The research makes use of secondary data which has been collected and processed previously by the author. By using secondary data a lot of time and financial constraints are overcome.
The Water Poverty Index
The conventional methods to assess water management were purely deterministic, relying on the availability of large-scale data. A method that is easy to calculate, cost effective to implement, based mostly on existing data, and that uses a transparent process (i.e. easy to understand) was needed by policy makers and funding agencies. This motivated Sullivan et al., (2002) to design the WPI as an alternative water situation assessment tool. The WPI has the following advantages over conventional methods (Komnenic et al., 2009; Sullivan & Meigh, 2007):
• It is a mechanism to prioritise water needs.
• It provides a better understanding of the relationship between the physical availability of water, its ease of abstraction, and the level of welfare.
• The WPI is mainly designed to help improve the situation for people facing poor water endowments and poor adaptive capacity.
• It is a tool for monitoring progress in the water sector.
• It provides a reasonably simple process to combine biophysical, social, economic and environmental data to produce a single index value.

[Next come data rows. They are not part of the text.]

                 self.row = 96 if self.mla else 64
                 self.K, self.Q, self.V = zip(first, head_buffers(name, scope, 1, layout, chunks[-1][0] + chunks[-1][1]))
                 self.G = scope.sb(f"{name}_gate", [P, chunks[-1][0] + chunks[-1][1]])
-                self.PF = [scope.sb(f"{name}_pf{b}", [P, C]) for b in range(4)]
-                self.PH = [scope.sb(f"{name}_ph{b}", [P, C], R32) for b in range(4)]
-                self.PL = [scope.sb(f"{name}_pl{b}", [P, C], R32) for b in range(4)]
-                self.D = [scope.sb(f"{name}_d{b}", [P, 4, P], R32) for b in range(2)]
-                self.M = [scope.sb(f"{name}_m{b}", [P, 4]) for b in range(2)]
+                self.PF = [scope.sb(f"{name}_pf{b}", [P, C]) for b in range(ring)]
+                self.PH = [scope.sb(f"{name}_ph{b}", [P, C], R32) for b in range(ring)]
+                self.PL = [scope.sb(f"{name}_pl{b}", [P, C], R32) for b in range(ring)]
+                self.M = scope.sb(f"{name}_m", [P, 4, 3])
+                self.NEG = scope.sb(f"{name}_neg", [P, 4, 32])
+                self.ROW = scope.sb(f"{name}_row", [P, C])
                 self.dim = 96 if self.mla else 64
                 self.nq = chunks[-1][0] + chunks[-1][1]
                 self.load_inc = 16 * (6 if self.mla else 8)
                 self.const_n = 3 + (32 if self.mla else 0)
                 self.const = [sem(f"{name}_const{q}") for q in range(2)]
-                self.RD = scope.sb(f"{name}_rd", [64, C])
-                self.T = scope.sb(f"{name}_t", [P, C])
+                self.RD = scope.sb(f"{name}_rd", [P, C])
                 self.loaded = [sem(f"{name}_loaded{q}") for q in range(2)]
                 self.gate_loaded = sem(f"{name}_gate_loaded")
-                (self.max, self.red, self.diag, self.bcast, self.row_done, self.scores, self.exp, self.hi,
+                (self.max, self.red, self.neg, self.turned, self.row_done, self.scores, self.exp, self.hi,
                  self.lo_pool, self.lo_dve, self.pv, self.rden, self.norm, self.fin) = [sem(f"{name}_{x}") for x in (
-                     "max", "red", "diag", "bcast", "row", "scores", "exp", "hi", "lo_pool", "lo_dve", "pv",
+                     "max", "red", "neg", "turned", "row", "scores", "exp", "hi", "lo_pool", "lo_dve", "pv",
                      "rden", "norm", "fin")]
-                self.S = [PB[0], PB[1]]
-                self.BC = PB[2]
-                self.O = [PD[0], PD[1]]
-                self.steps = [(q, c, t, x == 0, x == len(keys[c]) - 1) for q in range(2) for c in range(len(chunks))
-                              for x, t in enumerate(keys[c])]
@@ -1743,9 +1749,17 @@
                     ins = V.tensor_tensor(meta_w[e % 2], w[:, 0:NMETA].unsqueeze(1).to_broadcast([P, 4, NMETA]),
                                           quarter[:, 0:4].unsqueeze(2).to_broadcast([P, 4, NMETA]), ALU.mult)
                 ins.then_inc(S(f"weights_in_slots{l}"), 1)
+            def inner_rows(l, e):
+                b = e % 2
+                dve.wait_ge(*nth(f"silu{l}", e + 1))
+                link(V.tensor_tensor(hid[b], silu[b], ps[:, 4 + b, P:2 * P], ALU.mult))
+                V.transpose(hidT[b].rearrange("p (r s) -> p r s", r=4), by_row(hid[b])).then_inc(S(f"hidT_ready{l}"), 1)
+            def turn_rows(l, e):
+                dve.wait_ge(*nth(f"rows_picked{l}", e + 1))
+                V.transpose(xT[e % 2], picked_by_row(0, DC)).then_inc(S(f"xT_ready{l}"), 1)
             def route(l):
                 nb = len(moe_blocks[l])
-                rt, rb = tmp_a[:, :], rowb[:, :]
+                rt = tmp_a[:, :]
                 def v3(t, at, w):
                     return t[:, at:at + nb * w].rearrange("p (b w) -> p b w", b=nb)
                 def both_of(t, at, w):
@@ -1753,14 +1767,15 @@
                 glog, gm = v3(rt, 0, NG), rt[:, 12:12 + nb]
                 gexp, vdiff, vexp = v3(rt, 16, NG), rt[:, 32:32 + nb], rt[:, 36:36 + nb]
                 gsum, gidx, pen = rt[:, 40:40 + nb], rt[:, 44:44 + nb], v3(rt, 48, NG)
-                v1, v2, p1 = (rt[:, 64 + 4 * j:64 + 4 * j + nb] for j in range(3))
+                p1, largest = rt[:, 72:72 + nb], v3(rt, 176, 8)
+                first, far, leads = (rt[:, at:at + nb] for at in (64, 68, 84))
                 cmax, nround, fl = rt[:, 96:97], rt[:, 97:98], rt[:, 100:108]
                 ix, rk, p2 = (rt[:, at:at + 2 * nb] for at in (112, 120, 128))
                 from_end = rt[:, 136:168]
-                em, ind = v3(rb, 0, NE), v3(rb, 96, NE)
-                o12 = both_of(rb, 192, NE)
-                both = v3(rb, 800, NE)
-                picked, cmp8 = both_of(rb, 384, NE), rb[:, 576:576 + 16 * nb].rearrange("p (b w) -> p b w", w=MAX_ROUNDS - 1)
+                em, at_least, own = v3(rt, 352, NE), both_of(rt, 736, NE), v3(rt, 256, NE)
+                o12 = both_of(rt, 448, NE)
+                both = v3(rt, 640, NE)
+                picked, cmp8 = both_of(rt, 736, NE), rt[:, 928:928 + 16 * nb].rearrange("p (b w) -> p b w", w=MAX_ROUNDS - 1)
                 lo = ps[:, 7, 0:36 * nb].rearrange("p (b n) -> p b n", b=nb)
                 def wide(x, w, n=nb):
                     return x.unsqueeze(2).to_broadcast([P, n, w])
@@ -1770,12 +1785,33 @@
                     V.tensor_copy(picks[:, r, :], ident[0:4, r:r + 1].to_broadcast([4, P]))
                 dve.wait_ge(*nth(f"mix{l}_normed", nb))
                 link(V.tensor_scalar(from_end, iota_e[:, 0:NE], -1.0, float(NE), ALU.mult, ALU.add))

The WPI captures the whole range of issues related to water resources availability as well as their impacts on people (Sullivan et al., 2005). The primary goals were to enable holistic water-resource assessments on a site-specific basis at the community level, and to be a water management tool which was accessible to water decision makers at various levels. The WPI allows the use of different scales to be applied for different needs and defines water poverty according to five components. These component variables, which capture a more comprehensive picture of water management challenges (Sullivan et al., 2003), are the following:
• Resources: The availability of water, taking into account the variations in seasonal and inter-annual fluctuations and water quality.
• Access: The accessibility of water for human use taking into account the distance to a safe source and the time needed to collect the water for household and other needs – including the irrigation of crops and for industrial use.
• Capacity: The ability to effectively manage water.
• Use: This captures the actual amount of water being used and extracted from the system. Use includes domestic, agricultural and industrial use (Lawrence et al., 2002).
• Environment: This variable captures the environmental impact of water management with the intention to ensure long-term ecological integrity. “Environmental factors which are likely to impact on regulation will affect capacity” (Lawrence et al., 2002:1).
It should be noted that proposing one fixed set of indicators for each and every context is not appropriate, as each location is unique and specific criteria and indicators may not be available for all cases (Garriga & Foguet, 2010).
A composite index approach is used to calculate the WPI (Cullis, 2005). Each of the five components consists of a number of sub-components and a weighting can be applied to each component to indicate the component’s importance. The components are standardised to fall in the range 0 to 100, resulting in a final WPI value between 0 and 100. The highest value, 100 is taken as the best situation with 0 being the worst. The purpose of the weightings is to emphasise a specific component of the WPI structure, and the importance of any component should not be predetermined by researchers as it is clearly a political decision (Sullivan et al., 2005).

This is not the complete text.